| |
Constipation-predominant IBS
Irritable bowel syndrome (IBS) is
a common disorder of the intestines where patients suffer
with symptoms such as cramping abdominal pain, bloating,
flatulence and change in bowel habit - all suggestive
of a chronic bowel flora infection (see The Unhealthy
Human Bowel Flora). Those with constipation-predominant
IBS (difficult or infrequent bowel movements) typically
suffer bloating especially after meals, abdominal pains
at times, tiredness, nausea, gas, reflux and in some situations
headaches. The problem is known not to be caused by lack
of fibre in the diet, inactivity or lack of water intake.

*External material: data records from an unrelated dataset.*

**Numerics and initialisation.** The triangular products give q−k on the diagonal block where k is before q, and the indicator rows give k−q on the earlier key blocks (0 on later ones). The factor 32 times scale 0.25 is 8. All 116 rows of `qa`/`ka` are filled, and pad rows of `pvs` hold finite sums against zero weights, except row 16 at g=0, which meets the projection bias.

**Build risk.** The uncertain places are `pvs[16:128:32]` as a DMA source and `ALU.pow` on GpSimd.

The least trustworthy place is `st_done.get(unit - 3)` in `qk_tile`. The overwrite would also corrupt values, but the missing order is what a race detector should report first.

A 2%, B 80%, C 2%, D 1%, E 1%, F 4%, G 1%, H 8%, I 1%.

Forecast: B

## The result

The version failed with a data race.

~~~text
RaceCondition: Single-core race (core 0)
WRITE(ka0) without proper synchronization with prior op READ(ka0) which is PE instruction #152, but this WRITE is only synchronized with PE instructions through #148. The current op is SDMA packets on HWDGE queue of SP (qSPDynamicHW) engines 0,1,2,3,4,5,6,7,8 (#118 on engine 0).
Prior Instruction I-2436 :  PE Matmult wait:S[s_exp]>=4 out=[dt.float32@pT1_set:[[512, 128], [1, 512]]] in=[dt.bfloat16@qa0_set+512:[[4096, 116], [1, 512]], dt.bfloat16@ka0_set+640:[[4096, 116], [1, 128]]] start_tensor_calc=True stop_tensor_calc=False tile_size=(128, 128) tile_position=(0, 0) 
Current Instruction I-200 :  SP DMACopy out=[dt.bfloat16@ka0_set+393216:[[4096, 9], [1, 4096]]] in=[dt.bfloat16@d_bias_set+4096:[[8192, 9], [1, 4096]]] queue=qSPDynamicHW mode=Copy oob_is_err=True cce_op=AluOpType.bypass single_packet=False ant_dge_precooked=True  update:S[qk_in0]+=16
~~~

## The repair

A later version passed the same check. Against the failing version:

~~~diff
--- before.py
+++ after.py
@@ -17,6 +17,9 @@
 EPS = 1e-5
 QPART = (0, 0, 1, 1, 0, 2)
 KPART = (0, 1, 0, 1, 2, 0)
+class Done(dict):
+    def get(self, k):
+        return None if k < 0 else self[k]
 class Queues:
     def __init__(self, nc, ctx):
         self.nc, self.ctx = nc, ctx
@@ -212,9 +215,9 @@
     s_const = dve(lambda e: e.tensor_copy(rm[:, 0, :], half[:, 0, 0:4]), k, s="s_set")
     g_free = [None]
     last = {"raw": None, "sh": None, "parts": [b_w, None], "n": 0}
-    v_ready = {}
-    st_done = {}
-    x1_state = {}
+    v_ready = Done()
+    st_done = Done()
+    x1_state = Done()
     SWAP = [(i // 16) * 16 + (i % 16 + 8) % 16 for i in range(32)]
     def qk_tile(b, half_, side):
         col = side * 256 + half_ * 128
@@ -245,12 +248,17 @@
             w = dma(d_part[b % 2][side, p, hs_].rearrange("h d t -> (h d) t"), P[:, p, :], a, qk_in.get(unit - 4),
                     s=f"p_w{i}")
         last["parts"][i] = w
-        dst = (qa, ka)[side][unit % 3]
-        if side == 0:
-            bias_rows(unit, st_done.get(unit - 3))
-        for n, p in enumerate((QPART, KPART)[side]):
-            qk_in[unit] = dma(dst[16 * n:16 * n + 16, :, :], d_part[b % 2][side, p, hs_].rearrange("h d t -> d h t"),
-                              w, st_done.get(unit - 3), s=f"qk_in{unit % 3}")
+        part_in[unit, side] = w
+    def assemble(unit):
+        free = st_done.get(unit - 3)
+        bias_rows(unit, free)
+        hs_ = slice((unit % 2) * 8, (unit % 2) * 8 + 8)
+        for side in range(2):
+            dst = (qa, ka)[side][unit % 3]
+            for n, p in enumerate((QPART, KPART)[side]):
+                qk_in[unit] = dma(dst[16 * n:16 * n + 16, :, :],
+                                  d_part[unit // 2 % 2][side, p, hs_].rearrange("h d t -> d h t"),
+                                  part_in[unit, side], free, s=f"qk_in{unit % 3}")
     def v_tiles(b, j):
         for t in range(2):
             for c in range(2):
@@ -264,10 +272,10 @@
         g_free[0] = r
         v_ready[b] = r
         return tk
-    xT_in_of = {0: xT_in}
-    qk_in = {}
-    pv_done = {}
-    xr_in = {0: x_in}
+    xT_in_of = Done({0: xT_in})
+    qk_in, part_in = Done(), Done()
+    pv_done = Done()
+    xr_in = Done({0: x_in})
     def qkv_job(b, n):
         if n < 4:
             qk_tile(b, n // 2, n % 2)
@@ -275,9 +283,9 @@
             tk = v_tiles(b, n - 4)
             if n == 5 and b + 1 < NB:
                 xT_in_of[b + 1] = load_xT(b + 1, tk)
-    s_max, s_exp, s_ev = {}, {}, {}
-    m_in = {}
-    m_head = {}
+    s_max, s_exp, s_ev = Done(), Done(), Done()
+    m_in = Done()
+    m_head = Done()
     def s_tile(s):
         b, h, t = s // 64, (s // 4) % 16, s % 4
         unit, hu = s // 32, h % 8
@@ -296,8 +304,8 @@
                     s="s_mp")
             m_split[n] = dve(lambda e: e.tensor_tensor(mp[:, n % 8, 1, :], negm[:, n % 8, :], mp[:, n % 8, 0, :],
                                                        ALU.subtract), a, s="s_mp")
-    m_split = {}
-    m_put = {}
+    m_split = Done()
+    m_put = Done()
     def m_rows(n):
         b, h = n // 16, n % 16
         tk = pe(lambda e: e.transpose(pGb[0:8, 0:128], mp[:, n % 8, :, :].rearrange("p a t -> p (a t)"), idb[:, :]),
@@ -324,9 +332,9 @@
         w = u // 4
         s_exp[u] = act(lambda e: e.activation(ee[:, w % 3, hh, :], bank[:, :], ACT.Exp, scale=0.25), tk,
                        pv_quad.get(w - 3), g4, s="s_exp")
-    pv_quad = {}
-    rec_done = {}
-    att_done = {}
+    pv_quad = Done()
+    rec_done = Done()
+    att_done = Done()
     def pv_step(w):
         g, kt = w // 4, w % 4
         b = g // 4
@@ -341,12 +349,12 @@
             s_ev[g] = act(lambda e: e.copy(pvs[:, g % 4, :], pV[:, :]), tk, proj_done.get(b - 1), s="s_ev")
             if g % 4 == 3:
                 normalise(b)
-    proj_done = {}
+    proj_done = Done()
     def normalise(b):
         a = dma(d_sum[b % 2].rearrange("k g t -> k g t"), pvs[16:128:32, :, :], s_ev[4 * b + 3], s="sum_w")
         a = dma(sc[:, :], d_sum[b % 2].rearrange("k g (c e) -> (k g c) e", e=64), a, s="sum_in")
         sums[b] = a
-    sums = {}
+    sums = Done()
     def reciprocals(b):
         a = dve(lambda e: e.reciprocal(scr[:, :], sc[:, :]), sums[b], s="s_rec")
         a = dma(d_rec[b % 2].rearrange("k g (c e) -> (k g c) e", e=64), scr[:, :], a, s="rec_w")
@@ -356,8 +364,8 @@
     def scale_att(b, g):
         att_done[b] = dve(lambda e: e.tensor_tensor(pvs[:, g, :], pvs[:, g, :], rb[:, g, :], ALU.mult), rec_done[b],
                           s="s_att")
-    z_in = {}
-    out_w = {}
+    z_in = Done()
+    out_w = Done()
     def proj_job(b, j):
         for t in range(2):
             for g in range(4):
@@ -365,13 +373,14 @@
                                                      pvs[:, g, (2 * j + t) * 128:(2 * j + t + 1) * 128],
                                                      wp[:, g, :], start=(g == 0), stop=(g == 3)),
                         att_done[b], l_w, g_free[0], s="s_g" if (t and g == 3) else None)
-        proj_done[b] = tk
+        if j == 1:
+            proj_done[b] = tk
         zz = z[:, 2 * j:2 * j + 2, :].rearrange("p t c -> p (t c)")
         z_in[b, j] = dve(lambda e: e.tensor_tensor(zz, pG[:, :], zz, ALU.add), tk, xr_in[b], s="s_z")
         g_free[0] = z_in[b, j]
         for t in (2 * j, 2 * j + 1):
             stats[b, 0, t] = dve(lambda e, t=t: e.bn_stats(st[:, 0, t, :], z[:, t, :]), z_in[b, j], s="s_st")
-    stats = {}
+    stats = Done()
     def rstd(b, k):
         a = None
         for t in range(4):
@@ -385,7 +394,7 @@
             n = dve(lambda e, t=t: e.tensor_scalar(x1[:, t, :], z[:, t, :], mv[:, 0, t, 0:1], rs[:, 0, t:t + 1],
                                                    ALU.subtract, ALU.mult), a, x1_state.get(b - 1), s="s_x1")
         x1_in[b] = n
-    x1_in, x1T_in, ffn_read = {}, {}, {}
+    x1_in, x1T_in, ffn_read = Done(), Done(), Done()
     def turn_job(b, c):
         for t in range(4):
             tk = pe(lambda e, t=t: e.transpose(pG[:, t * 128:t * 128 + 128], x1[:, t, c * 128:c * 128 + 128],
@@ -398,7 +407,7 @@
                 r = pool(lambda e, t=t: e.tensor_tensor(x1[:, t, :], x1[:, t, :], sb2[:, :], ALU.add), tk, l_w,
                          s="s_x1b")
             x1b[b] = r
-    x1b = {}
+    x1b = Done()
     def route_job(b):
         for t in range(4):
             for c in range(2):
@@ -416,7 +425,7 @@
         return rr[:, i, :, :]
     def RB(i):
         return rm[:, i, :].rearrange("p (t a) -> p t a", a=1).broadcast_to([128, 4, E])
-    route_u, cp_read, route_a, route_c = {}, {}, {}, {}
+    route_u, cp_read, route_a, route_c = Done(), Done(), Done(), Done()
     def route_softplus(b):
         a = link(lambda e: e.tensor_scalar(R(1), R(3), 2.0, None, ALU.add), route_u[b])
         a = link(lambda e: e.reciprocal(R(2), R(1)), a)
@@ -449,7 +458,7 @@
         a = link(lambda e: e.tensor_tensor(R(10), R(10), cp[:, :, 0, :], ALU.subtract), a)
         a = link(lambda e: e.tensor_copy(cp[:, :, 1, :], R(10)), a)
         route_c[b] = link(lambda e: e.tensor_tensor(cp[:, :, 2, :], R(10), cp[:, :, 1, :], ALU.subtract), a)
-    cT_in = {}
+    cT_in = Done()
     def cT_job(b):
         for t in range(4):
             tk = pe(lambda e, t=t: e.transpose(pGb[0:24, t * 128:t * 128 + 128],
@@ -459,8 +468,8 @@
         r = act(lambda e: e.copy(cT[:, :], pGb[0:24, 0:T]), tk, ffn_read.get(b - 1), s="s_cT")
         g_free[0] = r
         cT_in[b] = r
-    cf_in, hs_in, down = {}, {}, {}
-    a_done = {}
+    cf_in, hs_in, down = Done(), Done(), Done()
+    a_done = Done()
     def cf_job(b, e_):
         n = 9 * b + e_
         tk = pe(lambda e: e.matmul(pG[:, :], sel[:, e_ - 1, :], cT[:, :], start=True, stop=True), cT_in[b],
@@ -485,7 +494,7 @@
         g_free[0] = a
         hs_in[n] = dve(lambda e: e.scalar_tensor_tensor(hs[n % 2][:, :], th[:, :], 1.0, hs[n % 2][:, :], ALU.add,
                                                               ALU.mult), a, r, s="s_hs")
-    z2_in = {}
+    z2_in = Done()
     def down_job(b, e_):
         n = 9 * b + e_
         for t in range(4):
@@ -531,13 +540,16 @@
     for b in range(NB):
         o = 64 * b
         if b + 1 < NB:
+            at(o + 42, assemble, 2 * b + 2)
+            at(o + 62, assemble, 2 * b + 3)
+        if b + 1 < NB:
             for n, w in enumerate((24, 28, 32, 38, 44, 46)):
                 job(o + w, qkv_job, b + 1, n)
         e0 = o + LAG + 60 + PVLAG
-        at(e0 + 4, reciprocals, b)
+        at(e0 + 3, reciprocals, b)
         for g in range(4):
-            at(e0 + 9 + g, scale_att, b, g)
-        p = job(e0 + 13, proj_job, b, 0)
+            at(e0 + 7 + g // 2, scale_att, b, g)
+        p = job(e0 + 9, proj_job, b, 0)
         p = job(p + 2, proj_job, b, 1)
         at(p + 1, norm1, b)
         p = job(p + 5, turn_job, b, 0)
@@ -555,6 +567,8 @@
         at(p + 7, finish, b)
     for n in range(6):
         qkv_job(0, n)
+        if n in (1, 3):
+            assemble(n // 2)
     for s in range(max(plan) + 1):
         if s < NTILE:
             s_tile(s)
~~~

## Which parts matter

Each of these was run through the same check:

However, many lay-people will advise the suffering patient
to increase exercise levels and to drink more water in
spite of the fact that this rarely helps. In those with
mild constipation, increase of fibre intake can improve
some symptoms, the fibre acting as a drug, but can worsen
symptoms in others, particularly aggravating bloating.
From accumulating evidence it is most likely that constipation
is acquired as a bacterial infection of the bowel flora
with the most likely culprit being a clostridium. The
reasoning behind this takes into account the fact that
constipation is a chronic, often hospital-acquired problem,
eg. 10% of patients after a hysterectomy,14,
15
that improves significantly with the use of anti-clostridial
agents such as vancomycin,16,
17
and can be reversed to normality after removing the infected
constipated flora and replacement with an HPI.18,
19
The PTRC is not aiming to treat mild or moderate forms
of constipation but rather focuses on those patients in
whom currently available standard therapy such as fibre,
paraffin oil, motility stimulants, and other measures
have failed to give the patient adequate relief. Several
laxatives cause the bowel to become 'black' called pseudomelanosis
and patients can develop insensitivity or become resistant
to these medications over time. Hence, HPI offers a therapy
of last resort to patients where other therapies for constipation
have been ineffective or where symptoms continue in spite
of treatment.
On the basis that constipation is
an infection of the bowel flora with a 'yet-to-be-described'
clostridial bacterium, which also appears to have spores,
a course of vancomycin can dramatically improve the
constipation 16, 17
but is unable to cure the infection except on rare occasions.17
HPIs can be carried out in several ways. Most commonly
a short course of antibiotics is given to reduce the
bacterial load in the bowel and the mucosal surfaces
of the bowel, then the flora is removed by a lavage
solution consumed by the patient similar to that carried
out prior to colonoscopy. The bowel flora is then replaced
by a series of enemas so implanting new bacteria to
eradicate the presumed clostridial spores by the incoming
flora - which is known to eradicate C. difficile spores.6,
7
This treatment has major advantages over laxative therapies
because it can be curative and also alleviate other
motor, fermentative and peristalsis abnormalities such
as slow gastric emptying, reflux, bloating, nausea,
dysphagia and in some patients, chronic tiredness.